Data: 10-02-2004 Fonte: "Notizie Est"
Autore: Jimmy Milanese

N.E. BALCANI #758 - CROAZIA/UE
10 febbraio 2004


PROVE GENERALI PER UNA UNIONE PIÙ "POLITICA" E MENO "ECONOMICA"
di Jimmy Milanese

Con l'incontro della "Quadrilaterale" il governo croato è stato riportato al tavolo della mediazione internazionale nel processo di adesione all'UE


E' noto come l'Unione Europea sia considerata tanto un gigante economico, quanto un nano politico. Se con l'entrata in vigore della Moneta Unica questa considerazione perde parzialmente di validità (il batter moneta è stata per secoli una assoluta prerogativa politica degli Stati), è nell'istituzione di vincoli formali e informali nei rapporti tra stati membri e potenziali candidati che la natura "politica" dell'Unione emerge. Al cosiddetto "processo di Europeizzazione" delle politiche pubbliche dei paesi membri e dei futuri candidati (ovvero, l'influenza sui vari processi decisionali e implementativi nazionali derivante dal processo di integrazione comunitaria), si somma un crescente, seppur disordinato, processo di interdipendenza tra gli stessi, nei rapporti di politica estera.

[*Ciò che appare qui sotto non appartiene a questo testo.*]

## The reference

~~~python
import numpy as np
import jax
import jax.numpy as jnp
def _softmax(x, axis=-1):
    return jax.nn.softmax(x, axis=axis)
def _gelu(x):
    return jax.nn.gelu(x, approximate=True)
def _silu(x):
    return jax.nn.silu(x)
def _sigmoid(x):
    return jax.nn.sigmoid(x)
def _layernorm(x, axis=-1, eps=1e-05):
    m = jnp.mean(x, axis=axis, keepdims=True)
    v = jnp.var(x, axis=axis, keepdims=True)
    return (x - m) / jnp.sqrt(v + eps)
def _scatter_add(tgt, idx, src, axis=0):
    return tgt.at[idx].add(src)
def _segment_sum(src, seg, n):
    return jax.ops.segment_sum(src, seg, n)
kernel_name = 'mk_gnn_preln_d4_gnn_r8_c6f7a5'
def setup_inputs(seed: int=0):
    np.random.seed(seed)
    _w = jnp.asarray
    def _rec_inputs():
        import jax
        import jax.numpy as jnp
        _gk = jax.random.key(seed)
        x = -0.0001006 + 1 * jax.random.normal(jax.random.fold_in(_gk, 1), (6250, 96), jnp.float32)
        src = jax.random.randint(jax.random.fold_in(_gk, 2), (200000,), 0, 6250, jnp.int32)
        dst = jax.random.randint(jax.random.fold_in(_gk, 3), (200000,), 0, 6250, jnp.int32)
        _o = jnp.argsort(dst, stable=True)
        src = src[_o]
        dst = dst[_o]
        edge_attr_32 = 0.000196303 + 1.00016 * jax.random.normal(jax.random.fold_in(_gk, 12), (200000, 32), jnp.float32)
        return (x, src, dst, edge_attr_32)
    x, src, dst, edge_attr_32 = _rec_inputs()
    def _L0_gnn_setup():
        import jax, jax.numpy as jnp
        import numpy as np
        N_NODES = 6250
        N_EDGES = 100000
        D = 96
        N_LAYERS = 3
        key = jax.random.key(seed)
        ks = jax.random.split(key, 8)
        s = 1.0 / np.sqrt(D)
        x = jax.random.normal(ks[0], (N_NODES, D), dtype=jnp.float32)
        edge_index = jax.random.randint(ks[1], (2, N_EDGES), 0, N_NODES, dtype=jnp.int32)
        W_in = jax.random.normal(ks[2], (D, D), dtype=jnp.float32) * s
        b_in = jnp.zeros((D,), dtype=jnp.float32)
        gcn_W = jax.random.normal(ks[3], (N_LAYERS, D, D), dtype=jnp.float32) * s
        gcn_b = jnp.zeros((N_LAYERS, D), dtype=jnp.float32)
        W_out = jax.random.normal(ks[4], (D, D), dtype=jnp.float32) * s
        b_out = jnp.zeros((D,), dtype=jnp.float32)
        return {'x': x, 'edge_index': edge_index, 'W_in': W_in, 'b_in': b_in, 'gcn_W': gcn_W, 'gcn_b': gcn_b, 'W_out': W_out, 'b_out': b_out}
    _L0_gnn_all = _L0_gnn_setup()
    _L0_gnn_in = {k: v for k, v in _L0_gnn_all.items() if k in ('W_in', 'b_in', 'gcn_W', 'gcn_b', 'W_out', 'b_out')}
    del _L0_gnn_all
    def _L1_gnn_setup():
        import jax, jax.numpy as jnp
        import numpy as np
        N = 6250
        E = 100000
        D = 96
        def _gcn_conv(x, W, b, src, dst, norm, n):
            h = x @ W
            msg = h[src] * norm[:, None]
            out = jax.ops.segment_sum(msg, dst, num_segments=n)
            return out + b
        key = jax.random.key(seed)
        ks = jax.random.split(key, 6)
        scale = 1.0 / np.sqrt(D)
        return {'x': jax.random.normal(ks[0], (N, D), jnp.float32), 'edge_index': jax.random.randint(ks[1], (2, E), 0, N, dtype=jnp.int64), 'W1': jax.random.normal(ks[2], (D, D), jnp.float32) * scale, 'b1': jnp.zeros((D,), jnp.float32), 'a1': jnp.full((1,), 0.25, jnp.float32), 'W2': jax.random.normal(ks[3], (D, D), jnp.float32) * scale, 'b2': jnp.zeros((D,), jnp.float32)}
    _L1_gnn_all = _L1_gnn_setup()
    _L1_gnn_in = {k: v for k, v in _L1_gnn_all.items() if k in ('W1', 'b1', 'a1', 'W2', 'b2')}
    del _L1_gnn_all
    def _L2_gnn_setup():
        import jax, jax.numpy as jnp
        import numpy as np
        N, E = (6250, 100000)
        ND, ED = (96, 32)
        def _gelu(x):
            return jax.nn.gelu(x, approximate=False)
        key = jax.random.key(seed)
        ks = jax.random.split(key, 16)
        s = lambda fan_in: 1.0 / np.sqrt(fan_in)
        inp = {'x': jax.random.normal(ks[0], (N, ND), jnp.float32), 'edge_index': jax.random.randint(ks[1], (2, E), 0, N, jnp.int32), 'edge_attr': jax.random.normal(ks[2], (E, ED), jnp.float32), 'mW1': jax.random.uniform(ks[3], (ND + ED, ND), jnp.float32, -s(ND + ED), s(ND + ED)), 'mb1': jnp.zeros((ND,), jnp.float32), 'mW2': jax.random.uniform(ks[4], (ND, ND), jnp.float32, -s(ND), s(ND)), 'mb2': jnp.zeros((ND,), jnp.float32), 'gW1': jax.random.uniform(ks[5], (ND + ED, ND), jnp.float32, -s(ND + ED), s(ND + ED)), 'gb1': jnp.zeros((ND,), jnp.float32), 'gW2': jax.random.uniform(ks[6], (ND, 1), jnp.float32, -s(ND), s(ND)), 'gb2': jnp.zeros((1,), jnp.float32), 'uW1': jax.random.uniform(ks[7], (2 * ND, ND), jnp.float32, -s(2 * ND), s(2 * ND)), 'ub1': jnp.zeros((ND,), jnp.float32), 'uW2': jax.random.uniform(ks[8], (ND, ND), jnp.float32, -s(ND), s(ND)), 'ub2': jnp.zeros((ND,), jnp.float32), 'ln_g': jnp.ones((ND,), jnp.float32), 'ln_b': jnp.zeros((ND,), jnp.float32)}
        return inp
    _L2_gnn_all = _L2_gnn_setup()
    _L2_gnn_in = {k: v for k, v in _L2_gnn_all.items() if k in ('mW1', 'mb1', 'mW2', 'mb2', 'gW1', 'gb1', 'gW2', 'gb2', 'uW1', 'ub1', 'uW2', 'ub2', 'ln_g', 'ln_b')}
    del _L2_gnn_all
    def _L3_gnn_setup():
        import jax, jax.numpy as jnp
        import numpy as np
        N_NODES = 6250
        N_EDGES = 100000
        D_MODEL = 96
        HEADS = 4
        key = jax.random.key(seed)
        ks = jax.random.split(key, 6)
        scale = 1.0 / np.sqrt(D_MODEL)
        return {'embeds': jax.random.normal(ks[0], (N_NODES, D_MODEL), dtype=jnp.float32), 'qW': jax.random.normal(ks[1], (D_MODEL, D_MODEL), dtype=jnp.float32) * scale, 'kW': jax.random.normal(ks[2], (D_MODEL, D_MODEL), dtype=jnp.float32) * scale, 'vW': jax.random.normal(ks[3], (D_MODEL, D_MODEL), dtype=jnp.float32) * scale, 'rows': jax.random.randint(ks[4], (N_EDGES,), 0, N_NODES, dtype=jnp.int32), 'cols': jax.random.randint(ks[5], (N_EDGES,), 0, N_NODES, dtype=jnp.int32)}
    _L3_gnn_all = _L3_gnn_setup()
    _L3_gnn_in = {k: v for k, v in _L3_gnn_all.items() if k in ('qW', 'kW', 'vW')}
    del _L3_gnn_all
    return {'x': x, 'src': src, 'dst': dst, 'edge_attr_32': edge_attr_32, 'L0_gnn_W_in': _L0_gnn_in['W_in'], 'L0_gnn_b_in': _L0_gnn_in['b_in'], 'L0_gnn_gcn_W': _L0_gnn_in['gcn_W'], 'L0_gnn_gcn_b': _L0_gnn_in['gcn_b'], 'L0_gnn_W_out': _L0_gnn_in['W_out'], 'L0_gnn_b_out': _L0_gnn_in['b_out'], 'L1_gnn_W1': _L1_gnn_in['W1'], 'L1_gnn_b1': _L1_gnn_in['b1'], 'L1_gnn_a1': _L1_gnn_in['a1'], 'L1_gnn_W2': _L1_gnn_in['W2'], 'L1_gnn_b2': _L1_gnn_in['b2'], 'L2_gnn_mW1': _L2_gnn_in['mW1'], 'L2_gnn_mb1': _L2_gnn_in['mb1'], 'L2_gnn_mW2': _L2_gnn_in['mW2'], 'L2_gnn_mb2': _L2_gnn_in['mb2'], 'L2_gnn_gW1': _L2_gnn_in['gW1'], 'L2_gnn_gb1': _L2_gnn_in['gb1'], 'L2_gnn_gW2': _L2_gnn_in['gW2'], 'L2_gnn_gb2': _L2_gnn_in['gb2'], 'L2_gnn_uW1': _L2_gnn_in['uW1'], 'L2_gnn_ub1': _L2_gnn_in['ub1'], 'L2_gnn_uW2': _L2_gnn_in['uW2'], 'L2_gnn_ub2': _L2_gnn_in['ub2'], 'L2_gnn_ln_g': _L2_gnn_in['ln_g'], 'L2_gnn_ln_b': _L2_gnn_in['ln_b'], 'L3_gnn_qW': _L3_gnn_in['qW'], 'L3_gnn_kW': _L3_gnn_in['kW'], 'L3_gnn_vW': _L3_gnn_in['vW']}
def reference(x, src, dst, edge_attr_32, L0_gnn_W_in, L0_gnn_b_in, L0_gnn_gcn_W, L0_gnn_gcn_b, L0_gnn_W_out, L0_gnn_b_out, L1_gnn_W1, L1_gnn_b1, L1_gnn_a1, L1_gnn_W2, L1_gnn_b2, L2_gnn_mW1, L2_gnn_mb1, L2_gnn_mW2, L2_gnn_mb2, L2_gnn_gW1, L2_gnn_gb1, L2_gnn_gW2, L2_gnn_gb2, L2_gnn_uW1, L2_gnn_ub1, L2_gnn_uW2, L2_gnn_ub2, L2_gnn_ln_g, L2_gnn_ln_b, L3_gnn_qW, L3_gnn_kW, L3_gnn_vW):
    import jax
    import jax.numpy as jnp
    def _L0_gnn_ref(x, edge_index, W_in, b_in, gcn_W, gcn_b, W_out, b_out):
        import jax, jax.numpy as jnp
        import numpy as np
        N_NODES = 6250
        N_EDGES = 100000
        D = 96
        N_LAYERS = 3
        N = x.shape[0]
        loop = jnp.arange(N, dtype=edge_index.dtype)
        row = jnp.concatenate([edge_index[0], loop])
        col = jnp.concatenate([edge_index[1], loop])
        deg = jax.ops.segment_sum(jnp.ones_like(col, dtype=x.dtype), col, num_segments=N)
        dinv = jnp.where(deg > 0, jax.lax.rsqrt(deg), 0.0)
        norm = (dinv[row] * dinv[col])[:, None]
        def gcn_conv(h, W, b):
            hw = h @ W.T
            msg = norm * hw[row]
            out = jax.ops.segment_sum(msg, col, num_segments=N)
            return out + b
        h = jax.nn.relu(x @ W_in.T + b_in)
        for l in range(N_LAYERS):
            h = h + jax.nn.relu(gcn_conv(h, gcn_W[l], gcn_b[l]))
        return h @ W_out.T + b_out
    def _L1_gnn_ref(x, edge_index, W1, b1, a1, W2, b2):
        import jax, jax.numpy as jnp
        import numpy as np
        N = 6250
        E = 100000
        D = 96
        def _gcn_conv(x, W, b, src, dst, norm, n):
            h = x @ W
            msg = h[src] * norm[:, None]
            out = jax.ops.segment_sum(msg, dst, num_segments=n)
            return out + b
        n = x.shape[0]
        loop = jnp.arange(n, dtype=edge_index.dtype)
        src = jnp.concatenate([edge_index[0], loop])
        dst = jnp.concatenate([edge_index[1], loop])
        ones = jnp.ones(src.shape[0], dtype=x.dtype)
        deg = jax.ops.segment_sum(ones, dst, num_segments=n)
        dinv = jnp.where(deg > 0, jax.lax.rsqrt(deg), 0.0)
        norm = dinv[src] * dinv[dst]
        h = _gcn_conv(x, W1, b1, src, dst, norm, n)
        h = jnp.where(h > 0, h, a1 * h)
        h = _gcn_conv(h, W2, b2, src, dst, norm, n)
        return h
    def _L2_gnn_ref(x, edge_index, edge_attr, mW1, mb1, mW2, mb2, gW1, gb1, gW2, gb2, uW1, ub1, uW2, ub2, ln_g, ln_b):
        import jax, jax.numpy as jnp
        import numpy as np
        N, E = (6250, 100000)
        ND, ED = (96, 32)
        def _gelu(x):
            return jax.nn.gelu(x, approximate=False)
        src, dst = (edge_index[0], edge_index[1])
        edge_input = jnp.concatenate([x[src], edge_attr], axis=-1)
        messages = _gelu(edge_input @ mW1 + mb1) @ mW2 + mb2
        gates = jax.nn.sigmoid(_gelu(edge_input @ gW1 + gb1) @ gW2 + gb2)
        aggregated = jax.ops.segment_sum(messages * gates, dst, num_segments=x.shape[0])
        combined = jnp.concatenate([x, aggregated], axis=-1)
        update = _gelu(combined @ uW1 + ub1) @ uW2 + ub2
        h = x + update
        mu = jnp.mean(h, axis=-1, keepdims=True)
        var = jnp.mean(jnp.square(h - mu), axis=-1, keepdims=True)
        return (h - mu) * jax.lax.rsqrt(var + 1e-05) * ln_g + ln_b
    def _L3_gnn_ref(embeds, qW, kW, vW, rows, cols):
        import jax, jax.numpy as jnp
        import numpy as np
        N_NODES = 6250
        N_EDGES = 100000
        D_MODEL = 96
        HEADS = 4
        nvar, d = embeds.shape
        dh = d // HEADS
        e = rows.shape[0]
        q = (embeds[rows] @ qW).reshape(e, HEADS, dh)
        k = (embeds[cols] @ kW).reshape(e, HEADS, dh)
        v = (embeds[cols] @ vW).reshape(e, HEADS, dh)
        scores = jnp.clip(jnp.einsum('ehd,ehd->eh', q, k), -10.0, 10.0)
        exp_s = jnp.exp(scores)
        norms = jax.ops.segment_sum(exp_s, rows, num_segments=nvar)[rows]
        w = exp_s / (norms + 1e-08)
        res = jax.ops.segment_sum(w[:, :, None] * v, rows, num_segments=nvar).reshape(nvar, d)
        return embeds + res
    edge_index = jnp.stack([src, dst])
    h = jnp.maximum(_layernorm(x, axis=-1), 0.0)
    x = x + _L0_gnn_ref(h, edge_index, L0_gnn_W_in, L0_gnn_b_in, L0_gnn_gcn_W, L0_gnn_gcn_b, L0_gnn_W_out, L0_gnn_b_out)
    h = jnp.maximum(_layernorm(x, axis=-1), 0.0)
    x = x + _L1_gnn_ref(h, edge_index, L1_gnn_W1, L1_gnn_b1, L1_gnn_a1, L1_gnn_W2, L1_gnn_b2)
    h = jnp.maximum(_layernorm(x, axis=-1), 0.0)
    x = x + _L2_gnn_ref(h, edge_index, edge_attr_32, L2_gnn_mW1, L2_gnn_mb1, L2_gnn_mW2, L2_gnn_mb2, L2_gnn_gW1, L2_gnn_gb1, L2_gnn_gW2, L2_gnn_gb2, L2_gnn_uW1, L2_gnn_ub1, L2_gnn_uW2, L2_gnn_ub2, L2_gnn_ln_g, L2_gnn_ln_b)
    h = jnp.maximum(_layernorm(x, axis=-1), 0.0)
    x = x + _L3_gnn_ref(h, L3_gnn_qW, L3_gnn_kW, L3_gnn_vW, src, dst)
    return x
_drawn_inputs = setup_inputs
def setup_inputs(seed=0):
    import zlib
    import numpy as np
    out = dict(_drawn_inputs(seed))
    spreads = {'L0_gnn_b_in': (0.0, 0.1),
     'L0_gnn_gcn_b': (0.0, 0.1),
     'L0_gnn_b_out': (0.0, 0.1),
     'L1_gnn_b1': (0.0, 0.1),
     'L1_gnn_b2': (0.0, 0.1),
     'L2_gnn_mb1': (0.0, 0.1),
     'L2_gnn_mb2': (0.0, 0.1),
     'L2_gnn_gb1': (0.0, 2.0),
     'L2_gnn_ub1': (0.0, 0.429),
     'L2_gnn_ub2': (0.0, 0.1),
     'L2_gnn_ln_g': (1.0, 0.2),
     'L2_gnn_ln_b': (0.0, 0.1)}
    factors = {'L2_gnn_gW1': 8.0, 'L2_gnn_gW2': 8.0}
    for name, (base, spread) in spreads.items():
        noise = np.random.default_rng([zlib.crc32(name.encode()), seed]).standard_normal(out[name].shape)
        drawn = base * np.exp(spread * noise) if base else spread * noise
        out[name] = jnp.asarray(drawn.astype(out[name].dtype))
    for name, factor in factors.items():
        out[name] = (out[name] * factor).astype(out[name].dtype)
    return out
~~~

Prova ne è il recente incontro della "Quadrilaterale" (Croazia, Italia, Slovenia, Ungheria), nella suggestiva cornice del castello di Brdo a Nord di Lubiana, in cui il "peso politico" dell'Unione Europea ha riportato il governo croato al tavolo della mediazione internazionale, dopo la decisione di istituire unilateralmente una "zona ecologico-ittica" (che entrerà in vigore tra dieci mesi) e il rifiuto di aprire un tavolo negoziale sulle questioni dei beni degli esuli italiani e sulla ben più intricata vicenda della definizione dei confini sia con l'Italia (fondo marino) sia con la Slovenia (acque territoriali nel golfo di Pirano).

Solo qualche giorno prima dell'incontro di venerdì 30 gennaio, nel corso di una interrogazione parlamentare richiesta da alcuni deputati del Sabor, il Primo Ministro croato Ivo Sanader rassicurava i membri del governo di coalizione guidato dal partito Hdz, sulla posizione che la Croazia avrebbe tenuto nei confronti dell'Italia, la cui Camera dei deputati tarda a ratificare il Trattato di associazione e di stabilizzazione della Croazia all'Unione Europea per via delle sopra citate questioni. Sanader affermava che avrebbe chiesto all'Italia di ratificare il Trattato senza "porre ulteriori condizioni". Ritenendo la posizione italiana ingiustificata, e in contrasto con quella della maggioranza degli altri paesi membri (Olanda e Gran Bretagna hanno posto la loro pregiudiziale sulla ratifica del Trattato, fino a quando la Croazia non dimostrerà maggiore collaborazione con il Tribunale Internazionale dell'Aja, e provvederà alla consegna del generale latitante Ante Gotovina, ricercato per crimini di guerra), Sanader ha espresso una forte critica nei confronti delle richieste italiane, il cui accoglimento avrebbe accelerato la ratifica del Trattato. Nella stessa occasione, Sanader dichiarava il suo pieno sostegno all'istituzione della zona ecologico-ittica, sostenendo la conformità della stessa al diritto internazionale e più precisamente al Trattato internazionale siglato nel 1982 presso le Nazioni Unite, in materia di confini e sfruttamento delle acque extraterritoriali.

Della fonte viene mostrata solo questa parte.